Dataset records:
• • • •

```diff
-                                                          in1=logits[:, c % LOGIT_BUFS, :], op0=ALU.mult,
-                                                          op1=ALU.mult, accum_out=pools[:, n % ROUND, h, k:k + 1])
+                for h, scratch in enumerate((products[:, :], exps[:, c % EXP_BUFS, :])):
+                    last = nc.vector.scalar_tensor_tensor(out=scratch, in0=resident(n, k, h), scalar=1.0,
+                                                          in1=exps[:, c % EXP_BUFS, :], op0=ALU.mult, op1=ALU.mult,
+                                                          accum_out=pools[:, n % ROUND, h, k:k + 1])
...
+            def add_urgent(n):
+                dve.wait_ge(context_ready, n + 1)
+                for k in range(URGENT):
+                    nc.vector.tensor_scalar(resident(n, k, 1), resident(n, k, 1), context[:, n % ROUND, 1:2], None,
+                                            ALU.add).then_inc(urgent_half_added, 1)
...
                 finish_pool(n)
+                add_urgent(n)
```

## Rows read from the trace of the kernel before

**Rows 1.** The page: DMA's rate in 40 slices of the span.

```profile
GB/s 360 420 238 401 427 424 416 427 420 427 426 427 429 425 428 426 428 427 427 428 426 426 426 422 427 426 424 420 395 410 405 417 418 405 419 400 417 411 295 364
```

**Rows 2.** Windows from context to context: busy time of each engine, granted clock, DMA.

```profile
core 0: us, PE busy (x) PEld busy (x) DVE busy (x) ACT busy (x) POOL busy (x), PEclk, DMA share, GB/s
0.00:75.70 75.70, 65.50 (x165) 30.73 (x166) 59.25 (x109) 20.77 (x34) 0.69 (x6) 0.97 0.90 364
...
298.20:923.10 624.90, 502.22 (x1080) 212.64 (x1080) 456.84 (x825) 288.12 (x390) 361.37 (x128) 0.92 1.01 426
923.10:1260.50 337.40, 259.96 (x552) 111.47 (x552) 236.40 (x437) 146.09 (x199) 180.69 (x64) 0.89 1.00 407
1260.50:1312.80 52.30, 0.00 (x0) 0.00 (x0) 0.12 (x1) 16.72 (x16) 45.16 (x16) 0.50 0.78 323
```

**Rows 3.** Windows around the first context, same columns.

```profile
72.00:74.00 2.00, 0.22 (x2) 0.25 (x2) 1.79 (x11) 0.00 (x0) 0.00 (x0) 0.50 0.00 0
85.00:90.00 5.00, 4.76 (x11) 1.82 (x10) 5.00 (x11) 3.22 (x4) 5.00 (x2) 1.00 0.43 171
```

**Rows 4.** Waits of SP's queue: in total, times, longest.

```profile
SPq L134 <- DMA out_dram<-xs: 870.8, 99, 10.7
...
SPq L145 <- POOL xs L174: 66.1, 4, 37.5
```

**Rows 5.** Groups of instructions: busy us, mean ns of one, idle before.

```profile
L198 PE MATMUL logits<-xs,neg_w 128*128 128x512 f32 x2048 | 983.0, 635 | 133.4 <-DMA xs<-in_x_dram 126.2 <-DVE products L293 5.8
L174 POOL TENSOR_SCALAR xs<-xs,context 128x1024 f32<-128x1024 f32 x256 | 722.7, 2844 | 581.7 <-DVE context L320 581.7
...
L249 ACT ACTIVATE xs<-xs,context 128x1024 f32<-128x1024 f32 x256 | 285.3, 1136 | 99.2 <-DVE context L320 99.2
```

• • • •

Exercise instructions: Copy out the data above word for word, starting at its first line and ending with the line that contains "## Rows read".

Output for this exercise:
```diff
-                                                          in1=logits[:, c % LOGIT_BUFS, :], op0=ALU.mult,
-                                                          op1=ALU.mult, accum_out=pools[:, n % ROUND, h, k:k + 1])
+                for h, scratch in enumerate((products[:, :], exps[:, c % EXP_BUFS, :])):
+                    last = nc.vector.scalar_tensor_tensor(out=scratch, in0=resident(n, k, h), scalar=1.0,
+                                                          in1=exps[:, c % EXP_BUFS, :], op0=ALU.mult, op1=ALU.mult,
+                                                          accum_out=pools[:, n % ROUND, h, k:k + 1])
...
+            def add_urgent(n):
+                dve.wait_ge(context_ready, n + 1)
+                for k in range(URGENT):
+                    nc.vector.tensor_scalar(resident(n, k, 1), resident(n, k, 1), context[:, n % ROUND, 1:2], None,
+                                            ALU.add).then_inc(urgent_half_added, 1)
...
                 finish_pool(n)
+                add_urgent(n)
```

## Rows read from the trace of the kernel before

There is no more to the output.